Source: Le Monde
Le développement de l’avion chinois C919 entravé par les tensions internationales
Sur ordre de Washington, les livraisons des moteurs de GE Aerospace et de Safran sont gelées. L’absence de certification de l’appareil aux Etats-Unis et en Europe retarde son expansion
Jordan Pouille
PÉKIN -correspondance
Ses admirateurs l’appellent tendrement le « Dragon blanc ». Le C919 est le fleuron du constructeur aéronautique chinois Commercial Aircraft Corporation of China (Comac) : un avion moyen-courrier d’une capacité de 170 à 190 sièges, un marché occupé aujourd’hui par l’Airbus A320 et le Boeing 737.

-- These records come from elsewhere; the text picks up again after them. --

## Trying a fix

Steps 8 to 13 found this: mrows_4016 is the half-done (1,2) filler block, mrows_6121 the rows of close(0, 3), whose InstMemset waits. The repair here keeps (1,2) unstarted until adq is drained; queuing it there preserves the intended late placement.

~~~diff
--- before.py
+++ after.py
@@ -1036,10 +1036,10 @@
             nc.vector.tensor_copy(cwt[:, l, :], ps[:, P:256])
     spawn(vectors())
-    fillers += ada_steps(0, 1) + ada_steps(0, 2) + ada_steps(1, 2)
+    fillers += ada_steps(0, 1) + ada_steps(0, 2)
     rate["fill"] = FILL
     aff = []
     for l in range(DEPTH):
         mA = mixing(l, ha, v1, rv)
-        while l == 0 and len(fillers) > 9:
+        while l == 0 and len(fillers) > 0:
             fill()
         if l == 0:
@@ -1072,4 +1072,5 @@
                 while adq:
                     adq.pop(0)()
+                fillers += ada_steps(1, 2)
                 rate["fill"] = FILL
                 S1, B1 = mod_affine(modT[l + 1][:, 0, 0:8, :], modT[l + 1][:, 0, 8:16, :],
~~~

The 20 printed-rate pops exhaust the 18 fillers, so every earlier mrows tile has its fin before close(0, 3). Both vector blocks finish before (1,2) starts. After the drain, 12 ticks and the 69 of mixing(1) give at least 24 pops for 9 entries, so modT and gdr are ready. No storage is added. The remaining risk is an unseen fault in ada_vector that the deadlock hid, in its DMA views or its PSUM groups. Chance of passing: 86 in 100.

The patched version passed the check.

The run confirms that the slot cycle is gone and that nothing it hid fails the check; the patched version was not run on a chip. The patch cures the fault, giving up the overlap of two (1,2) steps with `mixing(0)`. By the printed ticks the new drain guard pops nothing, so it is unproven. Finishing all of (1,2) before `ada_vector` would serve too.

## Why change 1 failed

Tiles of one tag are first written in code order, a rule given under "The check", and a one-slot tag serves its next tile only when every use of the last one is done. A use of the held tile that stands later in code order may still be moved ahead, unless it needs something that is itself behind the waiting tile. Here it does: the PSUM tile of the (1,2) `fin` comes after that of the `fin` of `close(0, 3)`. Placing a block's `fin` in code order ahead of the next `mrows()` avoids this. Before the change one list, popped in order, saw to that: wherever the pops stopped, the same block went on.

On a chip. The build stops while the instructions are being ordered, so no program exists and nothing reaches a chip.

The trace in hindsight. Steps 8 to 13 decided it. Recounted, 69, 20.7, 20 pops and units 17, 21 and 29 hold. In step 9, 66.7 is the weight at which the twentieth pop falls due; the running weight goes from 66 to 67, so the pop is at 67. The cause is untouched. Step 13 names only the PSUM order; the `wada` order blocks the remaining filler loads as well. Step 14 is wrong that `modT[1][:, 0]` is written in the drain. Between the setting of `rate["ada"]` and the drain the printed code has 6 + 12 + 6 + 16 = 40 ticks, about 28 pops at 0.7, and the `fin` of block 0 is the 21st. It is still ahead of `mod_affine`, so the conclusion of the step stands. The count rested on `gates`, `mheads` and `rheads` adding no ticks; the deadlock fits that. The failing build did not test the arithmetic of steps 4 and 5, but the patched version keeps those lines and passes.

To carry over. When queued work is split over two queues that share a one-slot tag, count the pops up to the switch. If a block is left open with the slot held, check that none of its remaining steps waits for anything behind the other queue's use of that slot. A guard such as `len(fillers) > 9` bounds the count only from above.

Son programme, lancé en 2007 grâce aux financements de l’Etat, a accumulé les retards et l’appareil n’a été certifié par l’Agence de la sécurité aérienne chinoise que quinze ans plus tard, en septembre 2022, pour une mise en service en 2023. Depuis, les livraisons se font au compte-gouttes, puisque seulement 18 avions C919 volent actuellement dans le ciel chinois sur les 1 200 exemplaires commandés, tous par des compagnies aériennes ou des sociétés de leasing chinoises.
Un rythme de production extrêmement faible par rapport aux quelque 600 avions de la famille A320 livrés par Airbus pour la seule année 2024. Et qui ne permet pas de couvrir les besoins actuels des compagnies aériennes chinoises. Résultat : même si le duopole Airbus-Boeing va progressivement s’effriter avec la montée en puissance du C919, les constructeurs occidentaux peuvent s’attendre encore à engranger de grosses commandes en Chine au cours des prochaines années. En particulier Airbus, qui pourrait profiter des conséquences sur Boeing des tensions entre Washington et Pékin. Selon l’agence de presse Bloomberg, l’avionneur européen discute avec la Chine d’une commande de 300 à 500 appareils, à l’été 2025, après un précédent contrat portant sur 300 engins, en 2022.
Processus laborieux
Le principal obstacle à l’expansion du C919 hors de Chine est son absence de certification par la Federal Aviation Administration et l’European Union Aviation Safety Agency (EASA), les autorités d’aviation civile américaine et européenne. Sans elles, impossible de voler aux Etats-Unis ni en Europe. Bien sûr, le constructeur Comac a entamé les démarches, mais le processus est laborieux et, selon des observateurs en Chine, entravé par les tensions géopolitiques. En Europe, l’avion ne sera pas certifié avant trois à six ans, a déclaré, le 28 avril, à L’Usine nouvelle, le directeur de l’EASA, Florian Guillermet. « Comac gère cette problématique de deux façons », explique Lin Hanming, analyste aéronautique indépendant, basé à Canton (Guangzhou). « D’abord, il veut accroître la présence et l’usage du C919 en Chine pour diminuer ses coûts opérationnels et bâtir une équipe de techniciens plus large et plus expérimentée, qui ensuite seront déployés comme formateurs à l’étranger. Ensuite, Comac veut pénétrer tout le marché de l’Asean [Association des nations de l’Asie du Sud-Est], pays par pays. »
De plus, depuis mai, sur ordre de Washington, l’avion ne parvient plus à se faire livrer son moteur, le LEAP-1C, fabriqué par Safran et GE Aerospace aux Etats-Unis. Les équipementiers américains Honeywell et Rockwell Collins sont aussi concernés par cette restriction. Si des négociations sont en cours pour rétablir ces exportations, la menace américaine conforte l’avionneur dans sa volonté de s’affranchir de cette dépendance technique.
Comac travaille pour remplacer, d’ici à cinq ans, le LEAP-1C par un moteur chinois, baptisé « CJ-1000 », construit par Aero Engine Corporation of China. Ce dernier vise une certification entre 2027 et 2030. « Il est en phase d’essais et ses performances ont dépassé mes attentes. Le succès de ce moteur illustrera la résilience de la chaîne d’approvisionnement chinoise », a déclaré, le 28 mars, le président honoraire de la Société d’aéronautique de Shanghaï et ex-directeur général adjoint de Comac, Shi Jianzhong.
« Tant que Comac n’a pas d’avions gros-porteurs, propres aux long-courriers, le marché chinois et du Sud-Est asiatique lui conviennent très bien », éclaire l’analyste Lin Hanming. Un projet de long-courrier est toutefois dans les cartons : le C929. Ce biréacteur de 250 à 320 sièges, dessiné avec la Russie dans sa phase initiale, est censé rivaliser avec l’A350 et le B787. Même si la motorisation du C929 reste le grand point d’interrogation, un premier vol expérimental est espéré pour 2027.